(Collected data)
———
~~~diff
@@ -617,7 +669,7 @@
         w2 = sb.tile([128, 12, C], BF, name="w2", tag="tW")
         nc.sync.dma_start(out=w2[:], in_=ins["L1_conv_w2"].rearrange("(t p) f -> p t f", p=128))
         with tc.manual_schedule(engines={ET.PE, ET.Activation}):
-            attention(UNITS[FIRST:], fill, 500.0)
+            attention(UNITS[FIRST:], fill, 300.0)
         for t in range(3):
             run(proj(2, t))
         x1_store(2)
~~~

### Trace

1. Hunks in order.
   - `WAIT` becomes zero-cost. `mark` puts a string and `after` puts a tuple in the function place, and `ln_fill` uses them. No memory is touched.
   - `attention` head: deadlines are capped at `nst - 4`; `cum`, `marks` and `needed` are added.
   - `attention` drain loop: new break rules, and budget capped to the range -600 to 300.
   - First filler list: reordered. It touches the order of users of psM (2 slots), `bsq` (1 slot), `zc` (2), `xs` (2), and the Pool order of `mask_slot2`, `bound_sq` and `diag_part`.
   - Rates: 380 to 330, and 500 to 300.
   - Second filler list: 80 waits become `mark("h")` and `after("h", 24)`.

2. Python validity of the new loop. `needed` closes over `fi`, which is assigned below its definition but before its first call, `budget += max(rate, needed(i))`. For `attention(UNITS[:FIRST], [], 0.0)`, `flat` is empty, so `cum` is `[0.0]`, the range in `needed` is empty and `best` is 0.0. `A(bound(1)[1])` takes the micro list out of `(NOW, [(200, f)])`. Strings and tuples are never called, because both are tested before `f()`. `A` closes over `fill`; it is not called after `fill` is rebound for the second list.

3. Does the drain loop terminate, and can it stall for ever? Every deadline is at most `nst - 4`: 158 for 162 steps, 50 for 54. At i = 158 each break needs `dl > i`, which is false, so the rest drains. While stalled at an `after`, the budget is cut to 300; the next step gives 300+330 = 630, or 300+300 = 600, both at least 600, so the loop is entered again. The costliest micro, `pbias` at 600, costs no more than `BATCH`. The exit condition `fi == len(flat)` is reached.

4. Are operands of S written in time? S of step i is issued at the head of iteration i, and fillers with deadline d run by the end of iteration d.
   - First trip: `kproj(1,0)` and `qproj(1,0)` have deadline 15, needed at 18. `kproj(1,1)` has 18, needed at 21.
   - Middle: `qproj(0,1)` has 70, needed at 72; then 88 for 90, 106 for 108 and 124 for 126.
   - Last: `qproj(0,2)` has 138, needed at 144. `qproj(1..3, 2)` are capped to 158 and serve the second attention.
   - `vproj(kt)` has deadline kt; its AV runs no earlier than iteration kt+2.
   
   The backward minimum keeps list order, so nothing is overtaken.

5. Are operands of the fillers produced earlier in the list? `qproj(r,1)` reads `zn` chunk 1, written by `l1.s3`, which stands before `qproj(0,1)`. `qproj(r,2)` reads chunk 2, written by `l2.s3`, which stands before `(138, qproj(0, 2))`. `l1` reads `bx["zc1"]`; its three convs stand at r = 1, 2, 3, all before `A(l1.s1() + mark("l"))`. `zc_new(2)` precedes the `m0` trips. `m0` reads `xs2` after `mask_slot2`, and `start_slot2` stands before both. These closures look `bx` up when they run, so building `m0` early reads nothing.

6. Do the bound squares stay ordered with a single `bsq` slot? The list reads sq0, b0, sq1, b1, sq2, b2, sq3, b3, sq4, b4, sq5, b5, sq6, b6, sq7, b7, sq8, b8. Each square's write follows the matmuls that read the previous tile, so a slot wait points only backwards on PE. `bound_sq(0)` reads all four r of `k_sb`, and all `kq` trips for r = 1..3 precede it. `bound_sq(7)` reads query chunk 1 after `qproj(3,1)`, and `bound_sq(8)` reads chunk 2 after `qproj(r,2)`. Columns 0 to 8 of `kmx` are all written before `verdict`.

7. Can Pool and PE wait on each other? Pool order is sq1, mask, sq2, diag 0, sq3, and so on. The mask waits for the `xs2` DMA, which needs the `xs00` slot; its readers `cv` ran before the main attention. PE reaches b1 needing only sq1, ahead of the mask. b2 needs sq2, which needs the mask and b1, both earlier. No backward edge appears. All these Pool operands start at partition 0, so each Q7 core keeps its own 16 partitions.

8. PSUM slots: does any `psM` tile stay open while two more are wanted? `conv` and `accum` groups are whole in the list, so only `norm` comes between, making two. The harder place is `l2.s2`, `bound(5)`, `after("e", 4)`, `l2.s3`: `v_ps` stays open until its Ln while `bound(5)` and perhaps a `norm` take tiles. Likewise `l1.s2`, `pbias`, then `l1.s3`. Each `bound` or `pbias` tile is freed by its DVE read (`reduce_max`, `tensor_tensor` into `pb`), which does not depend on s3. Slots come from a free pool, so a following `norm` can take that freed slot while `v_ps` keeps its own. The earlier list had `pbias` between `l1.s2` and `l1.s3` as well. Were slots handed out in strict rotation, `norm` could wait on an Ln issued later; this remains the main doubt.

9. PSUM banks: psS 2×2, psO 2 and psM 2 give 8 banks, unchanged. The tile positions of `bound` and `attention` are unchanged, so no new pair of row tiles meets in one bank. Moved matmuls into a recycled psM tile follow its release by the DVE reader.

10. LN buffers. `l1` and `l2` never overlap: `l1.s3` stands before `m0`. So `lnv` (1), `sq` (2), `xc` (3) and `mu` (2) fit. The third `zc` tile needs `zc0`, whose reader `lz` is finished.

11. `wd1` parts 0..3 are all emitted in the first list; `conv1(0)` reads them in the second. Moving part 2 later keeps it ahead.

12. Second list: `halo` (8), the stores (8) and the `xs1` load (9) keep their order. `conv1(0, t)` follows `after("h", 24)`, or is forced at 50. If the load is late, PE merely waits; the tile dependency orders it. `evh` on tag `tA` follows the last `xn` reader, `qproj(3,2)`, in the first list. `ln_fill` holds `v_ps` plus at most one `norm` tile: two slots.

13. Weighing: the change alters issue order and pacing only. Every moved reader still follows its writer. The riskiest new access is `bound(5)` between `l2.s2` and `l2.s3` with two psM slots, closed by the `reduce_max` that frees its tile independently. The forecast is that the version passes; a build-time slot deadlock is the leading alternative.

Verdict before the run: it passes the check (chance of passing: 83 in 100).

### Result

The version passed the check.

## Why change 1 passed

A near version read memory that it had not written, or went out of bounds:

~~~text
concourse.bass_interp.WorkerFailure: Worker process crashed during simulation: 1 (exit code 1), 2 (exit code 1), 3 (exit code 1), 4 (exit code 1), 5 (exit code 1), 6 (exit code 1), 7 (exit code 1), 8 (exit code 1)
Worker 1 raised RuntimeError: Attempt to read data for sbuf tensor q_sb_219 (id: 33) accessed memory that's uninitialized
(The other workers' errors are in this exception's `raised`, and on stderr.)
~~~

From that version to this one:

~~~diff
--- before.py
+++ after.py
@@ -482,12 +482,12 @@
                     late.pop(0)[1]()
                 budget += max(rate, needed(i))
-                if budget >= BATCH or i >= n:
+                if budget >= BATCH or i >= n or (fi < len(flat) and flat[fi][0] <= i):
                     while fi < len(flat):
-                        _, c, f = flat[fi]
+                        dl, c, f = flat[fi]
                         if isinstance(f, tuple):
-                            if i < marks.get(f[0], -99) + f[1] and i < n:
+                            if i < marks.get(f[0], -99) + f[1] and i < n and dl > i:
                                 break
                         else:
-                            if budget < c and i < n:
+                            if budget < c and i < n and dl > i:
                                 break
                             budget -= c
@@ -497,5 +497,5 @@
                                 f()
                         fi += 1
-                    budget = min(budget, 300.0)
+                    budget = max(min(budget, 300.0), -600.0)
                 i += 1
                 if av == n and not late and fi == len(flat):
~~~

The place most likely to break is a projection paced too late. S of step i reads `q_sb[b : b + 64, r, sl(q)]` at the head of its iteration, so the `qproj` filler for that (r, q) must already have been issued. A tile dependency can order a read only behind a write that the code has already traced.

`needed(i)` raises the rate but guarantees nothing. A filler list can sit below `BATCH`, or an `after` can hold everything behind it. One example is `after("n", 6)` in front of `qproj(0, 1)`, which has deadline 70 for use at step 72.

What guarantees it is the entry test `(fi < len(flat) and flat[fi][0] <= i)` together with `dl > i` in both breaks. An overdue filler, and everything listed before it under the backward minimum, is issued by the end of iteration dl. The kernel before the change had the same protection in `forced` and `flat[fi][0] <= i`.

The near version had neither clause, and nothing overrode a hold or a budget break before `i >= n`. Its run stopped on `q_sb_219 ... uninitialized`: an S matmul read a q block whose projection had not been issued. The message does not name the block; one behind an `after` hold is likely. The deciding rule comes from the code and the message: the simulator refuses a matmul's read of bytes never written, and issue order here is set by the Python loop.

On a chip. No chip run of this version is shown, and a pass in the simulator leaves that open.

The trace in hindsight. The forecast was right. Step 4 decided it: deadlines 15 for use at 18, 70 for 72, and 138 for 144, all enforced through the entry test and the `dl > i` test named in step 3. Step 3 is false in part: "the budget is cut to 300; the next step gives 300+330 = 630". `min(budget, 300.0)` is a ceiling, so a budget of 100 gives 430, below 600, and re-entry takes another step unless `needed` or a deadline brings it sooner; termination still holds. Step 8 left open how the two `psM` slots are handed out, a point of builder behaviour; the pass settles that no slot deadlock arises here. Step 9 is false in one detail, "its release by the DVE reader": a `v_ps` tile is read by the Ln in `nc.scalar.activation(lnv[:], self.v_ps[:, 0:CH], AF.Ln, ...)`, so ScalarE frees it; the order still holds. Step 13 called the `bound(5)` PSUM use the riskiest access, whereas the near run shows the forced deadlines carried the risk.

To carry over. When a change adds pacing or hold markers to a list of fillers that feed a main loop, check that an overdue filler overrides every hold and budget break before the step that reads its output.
———
| WHAT THE TASK ASKS |
Copy the lines from the start of the data verbatim, stopping after the line containing "-600 to 300.".

| TASK ANSWER |
~~~diff
@@ -617,7 +669,7 @@
         w2 = sb.tile([128, 12, C], BF, name="w2", tag="tW")
         nc.sync.dma_start(out=w2[:], in_=ins["L1_conv_w2"].rearrange("(t p) f -> p t f", p=128))
         with tc.manual_schedule(engines={ET.PE, ET.Activation}):
-            attention(UNITS[FIRST:], fill, 500.0)
+            attention(UNITS[FIRST:], fill, 300.0)
         for t in range(3):
             run(proj(2, t))
         x1_store(2)
~~~

### Trace

1. Hunks in order.
   - `WAIT` becomes zero-cost. `mark` puts a string and `after` puts a tuple in the function place, and `ln_fill` uses them. No memory is touched.
   - `attention` head: deadlines are capped at `nst - 4`; `cum`, `marks` and `needed` are added.
   - `attention` drain loop: new break rules, and budget capped to the range -600 to 300.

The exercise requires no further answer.